Salimos un poco tarde, sobre las once, porque papi Edu se había quedado charlando con unos vecinos irlandeses de cámper. Muy majos, aunque a mí me había importado poco porque no sacaron ni pelota ni galletas. Yo ya esperaba la aventura del día.
Diez minutos después llegamos a Grianán of Aileach, un fuerte circular de piedra levantado hace más de mil años por los reyes de Aileach. Desde fuera parecía una plaza de toros versión celta, solo que sin toros ni olés. Por dentro no había nada salvo césped y unas escaleras que permitían subir al muro. Lo mejor de todo eran las vistas: montañas, mar y campos verdes hasta donde me llegaba el hocico. Me puse en modo centinela, como si yo fuera el auténtico guardián del reino.
Seguimos la ruta, primero entre carreteras estrechas que parecían diseñadas por un topo y luego por la principal hasta Newmills. Allí paramos en el Newmills Corn and Flax Mill, un molino histórico que usaba la fuerza del río para moler grano y procesar lino. Yo me quedé cuidando el coche, muy digno, mientras papi Edu y tito Joan entraron a ver el museo. Cuando volvieron, contaron que aún hacían demostraciones con la maquinaria original. A mí todo eso me sonaba bien, aunque seguía pensando que el lino estaba sobrevalorado comparado con un buen hueso.
Media hora después llegamos al Glenveagh National Park, un sitio enorme lleno de montañas, lagos y supuestos ciervos (que yo olía, aunque no se dejaban ver). Aparcamos y comimos en la camper. Después tocó llegar al castillo, pero como el bus no admitía perros, tuvimos que hacer los cuatro kilómetros caminando. Yo iba delante, marcando el paso y disfrutando del paisaje: el lago a un lado, colinas verdes al otro y un silencio que solo rompía mi collar al sonar.
El castillo apareció al fondo como en una peli. Era un edificio del siglo XIX, con torres, almenas y todo el paquete medieval. Los viernes estaba cerrado, así que solo pudimos verlo por fuera, pero sus jardines estaban abiertos y eso sí que era un espectáculo: flores, senderos y rincones escondidos que parecían diseñados para perder la pelota a propósito.
Papi Edu decidió subir conmigo al mirador, mientras tito Joan nos esperaba en el patio del castillo.

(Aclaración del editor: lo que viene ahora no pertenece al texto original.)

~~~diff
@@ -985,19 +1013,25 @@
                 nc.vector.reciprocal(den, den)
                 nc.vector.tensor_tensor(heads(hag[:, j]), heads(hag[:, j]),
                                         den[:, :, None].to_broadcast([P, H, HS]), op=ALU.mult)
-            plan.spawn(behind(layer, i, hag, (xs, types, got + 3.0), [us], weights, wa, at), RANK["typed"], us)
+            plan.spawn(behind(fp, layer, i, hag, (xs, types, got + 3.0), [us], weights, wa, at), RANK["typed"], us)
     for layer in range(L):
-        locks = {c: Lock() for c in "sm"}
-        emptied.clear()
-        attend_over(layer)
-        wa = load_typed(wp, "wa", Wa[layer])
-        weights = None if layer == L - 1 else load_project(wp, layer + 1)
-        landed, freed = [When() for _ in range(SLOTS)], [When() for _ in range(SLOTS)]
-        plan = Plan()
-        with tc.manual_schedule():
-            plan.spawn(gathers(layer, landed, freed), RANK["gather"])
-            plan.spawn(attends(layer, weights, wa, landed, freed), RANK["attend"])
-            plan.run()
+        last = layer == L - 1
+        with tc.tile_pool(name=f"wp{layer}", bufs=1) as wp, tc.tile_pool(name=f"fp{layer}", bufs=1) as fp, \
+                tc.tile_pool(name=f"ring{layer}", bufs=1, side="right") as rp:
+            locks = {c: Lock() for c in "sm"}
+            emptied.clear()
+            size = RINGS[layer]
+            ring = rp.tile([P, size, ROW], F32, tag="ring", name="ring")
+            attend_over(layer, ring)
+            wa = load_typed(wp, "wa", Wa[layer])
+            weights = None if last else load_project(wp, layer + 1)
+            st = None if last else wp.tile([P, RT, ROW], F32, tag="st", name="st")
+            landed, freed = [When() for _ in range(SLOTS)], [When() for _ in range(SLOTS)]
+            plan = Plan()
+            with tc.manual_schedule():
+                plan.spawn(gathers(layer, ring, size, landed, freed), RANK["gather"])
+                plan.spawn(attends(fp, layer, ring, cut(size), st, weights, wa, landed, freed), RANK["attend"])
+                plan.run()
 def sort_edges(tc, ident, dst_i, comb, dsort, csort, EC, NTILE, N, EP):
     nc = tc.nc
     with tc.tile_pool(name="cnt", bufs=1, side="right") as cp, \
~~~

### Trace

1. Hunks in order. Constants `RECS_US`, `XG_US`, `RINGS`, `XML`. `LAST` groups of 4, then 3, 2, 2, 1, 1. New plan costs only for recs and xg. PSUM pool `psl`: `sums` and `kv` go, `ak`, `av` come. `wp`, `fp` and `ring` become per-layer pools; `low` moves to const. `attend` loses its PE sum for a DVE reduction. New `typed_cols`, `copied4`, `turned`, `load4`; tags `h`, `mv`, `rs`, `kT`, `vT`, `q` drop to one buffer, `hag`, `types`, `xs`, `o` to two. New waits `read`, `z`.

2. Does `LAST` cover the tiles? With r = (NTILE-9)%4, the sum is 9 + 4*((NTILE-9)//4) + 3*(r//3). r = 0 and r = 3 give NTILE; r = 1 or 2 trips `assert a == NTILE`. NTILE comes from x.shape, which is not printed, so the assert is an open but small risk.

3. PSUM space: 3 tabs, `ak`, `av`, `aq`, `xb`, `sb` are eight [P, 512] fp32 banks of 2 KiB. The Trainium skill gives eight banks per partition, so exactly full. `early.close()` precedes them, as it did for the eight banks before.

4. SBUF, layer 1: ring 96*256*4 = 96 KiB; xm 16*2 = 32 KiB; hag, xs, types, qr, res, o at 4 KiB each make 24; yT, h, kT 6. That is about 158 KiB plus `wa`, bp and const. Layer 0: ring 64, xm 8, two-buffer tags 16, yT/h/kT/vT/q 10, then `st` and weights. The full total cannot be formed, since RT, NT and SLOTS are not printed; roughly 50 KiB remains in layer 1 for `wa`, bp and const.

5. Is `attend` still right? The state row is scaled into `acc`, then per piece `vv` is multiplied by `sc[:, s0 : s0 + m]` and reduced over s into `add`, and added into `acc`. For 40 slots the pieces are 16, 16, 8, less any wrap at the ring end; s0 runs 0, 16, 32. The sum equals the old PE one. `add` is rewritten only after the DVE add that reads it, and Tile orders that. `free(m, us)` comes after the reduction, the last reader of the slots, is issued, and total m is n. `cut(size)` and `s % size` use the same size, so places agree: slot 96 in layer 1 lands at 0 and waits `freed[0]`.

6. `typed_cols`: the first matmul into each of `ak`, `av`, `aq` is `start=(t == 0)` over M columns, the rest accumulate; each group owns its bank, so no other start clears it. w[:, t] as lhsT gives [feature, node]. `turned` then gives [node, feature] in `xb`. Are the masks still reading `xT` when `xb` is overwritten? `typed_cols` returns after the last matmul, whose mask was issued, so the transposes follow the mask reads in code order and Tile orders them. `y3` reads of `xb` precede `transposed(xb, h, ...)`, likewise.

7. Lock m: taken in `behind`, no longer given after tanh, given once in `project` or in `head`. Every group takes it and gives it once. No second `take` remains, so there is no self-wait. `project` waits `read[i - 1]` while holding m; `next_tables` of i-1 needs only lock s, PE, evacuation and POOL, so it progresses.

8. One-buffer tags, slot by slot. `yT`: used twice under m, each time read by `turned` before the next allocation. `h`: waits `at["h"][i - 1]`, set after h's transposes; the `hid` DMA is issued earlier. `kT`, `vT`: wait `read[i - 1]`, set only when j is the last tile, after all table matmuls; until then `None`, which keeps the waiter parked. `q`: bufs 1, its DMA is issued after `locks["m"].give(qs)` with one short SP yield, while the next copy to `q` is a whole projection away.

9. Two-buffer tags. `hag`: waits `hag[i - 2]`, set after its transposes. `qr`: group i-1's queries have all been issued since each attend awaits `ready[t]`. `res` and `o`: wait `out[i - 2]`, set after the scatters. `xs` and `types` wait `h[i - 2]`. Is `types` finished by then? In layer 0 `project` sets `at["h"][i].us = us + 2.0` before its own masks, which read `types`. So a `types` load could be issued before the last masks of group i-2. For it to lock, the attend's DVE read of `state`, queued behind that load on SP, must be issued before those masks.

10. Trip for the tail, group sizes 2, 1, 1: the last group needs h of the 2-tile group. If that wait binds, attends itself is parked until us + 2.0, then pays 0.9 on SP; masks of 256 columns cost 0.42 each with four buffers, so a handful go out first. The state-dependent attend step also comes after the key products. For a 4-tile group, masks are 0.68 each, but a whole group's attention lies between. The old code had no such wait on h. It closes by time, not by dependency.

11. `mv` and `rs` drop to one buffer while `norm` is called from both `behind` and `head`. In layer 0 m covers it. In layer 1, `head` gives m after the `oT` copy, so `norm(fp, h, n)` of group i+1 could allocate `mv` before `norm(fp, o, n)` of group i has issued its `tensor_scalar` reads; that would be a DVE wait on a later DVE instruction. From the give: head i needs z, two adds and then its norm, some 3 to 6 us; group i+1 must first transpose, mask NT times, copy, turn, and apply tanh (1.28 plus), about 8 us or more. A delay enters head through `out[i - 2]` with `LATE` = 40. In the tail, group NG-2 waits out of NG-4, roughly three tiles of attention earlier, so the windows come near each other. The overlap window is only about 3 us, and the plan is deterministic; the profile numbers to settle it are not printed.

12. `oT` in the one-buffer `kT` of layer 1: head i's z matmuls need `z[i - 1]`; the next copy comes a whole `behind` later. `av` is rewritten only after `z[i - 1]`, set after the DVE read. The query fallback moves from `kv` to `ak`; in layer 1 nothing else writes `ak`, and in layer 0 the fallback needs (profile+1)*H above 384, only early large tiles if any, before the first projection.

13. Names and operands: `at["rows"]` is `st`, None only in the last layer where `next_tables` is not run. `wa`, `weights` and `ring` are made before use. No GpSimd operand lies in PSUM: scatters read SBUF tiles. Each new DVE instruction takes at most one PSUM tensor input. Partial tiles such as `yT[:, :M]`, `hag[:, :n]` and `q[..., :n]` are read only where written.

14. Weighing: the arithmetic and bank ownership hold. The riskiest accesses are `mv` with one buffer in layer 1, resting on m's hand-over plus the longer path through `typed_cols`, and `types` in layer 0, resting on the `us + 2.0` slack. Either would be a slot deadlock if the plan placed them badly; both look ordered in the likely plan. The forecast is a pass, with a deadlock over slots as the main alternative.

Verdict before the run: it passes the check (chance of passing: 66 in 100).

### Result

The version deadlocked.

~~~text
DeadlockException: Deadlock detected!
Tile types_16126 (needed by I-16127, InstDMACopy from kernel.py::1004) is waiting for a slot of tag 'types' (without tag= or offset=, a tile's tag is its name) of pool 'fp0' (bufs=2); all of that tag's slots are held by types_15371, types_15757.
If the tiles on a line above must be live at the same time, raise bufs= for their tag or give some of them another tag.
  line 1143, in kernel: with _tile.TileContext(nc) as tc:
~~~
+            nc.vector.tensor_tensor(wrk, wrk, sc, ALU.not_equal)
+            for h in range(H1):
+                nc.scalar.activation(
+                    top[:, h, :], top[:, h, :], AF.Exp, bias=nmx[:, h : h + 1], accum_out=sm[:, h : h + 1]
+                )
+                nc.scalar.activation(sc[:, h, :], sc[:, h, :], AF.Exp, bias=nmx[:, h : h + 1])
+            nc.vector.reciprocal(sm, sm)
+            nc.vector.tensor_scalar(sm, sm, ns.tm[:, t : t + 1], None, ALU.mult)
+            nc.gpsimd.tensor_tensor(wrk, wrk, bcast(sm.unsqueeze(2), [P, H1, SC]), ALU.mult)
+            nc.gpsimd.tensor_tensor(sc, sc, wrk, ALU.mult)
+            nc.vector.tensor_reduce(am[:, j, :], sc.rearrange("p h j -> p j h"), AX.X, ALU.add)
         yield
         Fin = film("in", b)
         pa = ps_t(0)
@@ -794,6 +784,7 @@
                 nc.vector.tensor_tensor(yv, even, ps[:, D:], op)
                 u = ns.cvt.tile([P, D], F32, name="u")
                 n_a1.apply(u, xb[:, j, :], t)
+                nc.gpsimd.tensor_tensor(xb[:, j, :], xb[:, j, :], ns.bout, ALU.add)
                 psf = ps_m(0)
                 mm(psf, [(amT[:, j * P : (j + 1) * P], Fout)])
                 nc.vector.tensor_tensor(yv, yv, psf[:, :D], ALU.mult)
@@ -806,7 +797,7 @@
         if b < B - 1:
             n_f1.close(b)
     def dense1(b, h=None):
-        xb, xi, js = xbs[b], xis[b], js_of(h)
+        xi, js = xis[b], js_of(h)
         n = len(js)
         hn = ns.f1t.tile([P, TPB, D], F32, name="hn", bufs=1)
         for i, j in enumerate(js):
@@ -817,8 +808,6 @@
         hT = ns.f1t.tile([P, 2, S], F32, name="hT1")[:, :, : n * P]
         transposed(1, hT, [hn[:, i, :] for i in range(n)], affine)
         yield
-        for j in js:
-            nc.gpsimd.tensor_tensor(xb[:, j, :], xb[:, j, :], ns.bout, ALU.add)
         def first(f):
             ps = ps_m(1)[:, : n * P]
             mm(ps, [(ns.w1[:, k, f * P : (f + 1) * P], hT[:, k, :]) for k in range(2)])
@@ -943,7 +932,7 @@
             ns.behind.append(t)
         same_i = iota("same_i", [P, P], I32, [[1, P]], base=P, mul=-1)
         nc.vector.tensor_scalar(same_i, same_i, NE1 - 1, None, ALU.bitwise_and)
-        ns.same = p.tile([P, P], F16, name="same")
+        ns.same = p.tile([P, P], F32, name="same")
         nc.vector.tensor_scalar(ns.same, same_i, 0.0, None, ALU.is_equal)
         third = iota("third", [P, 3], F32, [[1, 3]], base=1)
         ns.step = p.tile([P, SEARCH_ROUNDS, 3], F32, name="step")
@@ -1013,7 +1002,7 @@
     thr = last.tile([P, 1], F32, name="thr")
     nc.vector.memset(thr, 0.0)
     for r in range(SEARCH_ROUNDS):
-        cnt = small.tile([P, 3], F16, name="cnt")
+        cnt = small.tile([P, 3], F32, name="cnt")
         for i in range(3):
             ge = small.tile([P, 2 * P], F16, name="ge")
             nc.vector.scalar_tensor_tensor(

Para llegar seguimos el "67 steps walk". Aunque no había que pisar exactamente los antiguos 67 escalones, sí había que subir bastantes, y yo los subí en un suspiro, mientras papi Edu subía detrás refunfuñando como un dragón cansado. Arriba nos esperaba una vista impresionante: el lago brillante, el castillo diminuto y las montañas extendiéndose hasta el horizonte. Si yo llevara capa, posaría como rey de Glenveagh.
A las cinco empezaron a cerrar y tocó deshacer el camino de vuelta. Una horita andando, más tranquila esta vez, hasta llegar de nuevo al coche. Luego nos quedó otra prueba: casi cien kilómetros de carreteras llenas de curvas. Yo iba mirando por la ventana, con la lengua fuera, como si estuviéramos en una montaña rusa, mientras papi Edu conducía concentrado y tito Joan hacía de DJ.
Ahora estamos en un área de picnic cerca de Dunkineely, justo en la costa. Es un rincón precioso, con vistas al mar, césped fresco y una calma que invita a tumbarse sin pensar en nada. Papi Edu dice que es de los mejores sitios de Irlanda hasta ahora. Yo estoy de acuerdo: sin ruidos, sin extraños y con brisa marina. Para mí, es como encontrar el spa perruno definitivo.
Y así cerramos el día: entre castillos, escalones, paisajes infinitos y un descanso de lujo frente al mar.